__Problem description__
After reading the lines below, count those that contain "partitions" and give the count alone.

[Dataset excerpts]

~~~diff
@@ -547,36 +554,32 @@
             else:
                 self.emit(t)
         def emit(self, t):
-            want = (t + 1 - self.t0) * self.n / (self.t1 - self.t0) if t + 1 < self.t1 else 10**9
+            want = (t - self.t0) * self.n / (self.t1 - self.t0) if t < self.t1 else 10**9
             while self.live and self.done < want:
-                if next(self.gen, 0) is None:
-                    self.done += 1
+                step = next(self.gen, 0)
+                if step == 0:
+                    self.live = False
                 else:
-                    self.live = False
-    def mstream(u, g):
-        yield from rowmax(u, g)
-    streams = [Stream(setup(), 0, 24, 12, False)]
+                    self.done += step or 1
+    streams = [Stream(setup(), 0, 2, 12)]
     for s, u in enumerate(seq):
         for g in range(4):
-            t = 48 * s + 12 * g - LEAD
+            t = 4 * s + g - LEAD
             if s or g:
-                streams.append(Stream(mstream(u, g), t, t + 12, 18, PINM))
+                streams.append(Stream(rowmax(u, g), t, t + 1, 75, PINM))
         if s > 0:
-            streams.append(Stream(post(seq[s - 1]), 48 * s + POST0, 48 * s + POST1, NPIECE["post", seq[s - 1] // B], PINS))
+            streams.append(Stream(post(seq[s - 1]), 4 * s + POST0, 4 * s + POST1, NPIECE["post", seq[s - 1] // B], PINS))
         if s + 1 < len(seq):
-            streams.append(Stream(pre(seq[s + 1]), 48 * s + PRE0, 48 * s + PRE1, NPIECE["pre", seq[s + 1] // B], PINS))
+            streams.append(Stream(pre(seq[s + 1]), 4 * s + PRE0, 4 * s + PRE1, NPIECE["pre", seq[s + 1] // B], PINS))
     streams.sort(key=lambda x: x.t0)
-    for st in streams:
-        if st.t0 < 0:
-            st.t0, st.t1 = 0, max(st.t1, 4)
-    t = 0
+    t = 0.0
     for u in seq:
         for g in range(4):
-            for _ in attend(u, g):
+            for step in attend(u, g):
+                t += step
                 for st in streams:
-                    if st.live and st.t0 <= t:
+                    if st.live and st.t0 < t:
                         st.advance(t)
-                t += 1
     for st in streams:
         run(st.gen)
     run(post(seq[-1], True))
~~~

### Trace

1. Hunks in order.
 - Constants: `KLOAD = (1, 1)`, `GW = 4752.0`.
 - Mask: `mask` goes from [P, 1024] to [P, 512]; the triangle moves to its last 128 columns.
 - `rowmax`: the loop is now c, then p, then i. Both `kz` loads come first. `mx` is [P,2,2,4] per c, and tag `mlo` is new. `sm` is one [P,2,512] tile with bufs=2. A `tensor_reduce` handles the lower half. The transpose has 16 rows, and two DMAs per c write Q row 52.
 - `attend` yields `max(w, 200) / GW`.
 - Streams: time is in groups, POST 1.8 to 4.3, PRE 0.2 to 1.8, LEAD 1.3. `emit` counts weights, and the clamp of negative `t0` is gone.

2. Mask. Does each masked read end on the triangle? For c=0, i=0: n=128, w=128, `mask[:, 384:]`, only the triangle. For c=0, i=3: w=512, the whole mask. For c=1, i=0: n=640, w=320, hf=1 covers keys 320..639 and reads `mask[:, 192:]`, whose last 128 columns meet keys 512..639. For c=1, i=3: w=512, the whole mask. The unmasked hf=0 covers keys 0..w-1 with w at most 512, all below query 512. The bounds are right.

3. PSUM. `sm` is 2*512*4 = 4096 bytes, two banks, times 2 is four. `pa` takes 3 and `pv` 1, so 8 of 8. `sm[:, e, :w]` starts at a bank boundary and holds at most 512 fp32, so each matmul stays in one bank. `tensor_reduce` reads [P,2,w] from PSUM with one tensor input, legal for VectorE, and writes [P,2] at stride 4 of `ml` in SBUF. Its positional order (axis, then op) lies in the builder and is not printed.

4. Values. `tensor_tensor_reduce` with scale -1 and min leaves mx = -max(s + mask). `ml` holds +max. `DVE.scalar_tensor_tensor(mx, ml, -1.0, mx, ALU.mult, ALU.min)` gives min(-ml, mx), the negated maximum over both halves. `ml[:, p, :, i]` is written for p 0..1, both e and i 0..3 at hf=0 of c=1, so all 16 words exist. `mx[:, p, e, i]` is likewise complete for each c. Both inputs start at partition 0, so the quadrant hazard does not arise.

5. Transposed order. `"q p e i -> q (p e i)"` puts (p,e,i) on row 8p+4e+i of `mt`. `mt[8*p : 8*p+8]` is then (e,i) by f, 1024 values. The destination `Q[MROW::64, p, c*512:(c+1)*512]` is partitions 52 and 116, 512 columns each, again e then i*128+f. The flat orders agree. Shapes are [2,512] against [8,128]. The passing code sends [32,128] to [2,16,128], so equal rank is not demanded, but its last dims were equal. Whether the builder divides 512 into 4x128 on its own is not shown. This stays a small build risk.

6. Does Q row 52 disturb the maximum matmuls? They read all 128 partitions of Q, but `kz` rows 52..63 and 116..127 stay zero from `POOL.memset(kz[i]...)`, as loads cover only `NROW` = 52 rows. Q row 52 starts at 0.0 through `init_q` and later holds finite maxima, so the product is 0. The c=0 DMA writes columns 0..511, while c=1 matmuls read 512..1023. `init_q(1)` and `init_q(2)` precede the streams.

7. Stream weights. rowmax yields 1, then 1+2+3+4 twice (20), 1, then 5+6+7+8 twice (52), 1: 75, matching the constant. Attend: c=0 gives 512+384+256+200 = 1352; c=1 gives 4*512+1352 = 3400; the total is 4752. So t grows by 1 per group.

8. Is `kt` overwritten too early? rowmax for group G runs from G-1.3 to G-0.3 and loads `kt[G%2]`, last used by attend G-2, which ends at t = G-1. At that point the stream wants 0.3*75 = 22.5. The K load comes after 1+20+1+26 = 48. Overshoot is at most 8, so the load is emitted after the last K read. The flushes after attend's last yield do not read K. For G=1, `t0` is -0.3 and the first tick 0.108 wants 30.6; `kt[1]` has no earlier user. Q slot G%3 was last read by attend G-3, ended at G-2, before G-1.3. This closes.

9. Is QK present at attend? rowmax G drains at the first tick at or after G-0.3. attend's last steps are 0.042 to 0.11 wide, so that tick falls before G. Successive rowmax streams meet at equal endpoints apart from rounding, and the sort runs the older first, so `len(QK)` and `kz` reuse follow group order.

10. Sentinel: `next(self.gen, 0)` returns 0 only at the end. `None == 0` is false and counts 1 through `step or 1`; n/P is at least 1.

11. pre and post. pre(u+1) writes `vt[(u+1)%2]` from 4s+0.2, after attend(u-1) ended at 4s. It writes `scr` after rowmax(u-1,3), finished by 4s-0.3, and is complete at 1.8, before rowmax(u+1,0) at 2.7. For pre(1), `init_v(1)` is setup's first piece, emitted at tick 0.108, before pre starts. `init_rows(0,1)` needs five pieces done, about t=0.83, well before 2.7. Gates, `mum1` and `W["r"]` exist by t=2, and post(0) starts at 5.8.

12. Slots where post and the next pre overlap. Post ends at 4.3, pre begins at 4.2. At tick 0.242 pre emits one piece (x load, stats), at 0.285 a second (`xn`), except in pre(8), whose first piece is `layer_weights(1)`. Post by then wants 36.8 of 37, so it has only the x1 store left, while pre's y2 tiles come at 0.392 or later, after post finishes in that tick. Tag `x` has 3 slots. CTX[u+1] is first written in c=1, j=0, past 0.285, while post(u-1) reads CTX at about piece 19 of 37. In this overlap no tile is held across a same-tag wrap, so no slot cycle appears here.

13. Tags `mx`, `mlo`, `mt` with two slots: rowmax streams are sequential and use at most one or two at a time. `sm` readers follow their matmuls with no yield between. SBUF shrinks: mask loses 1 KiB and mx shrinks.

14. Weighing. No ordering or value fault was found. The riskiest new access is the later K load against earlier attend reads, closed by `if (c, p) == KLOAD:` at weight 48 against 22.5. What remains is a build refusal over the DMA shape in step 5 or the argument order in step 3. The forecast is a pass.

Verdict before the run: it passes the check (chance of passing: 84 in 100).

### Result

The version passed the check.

__Result__
2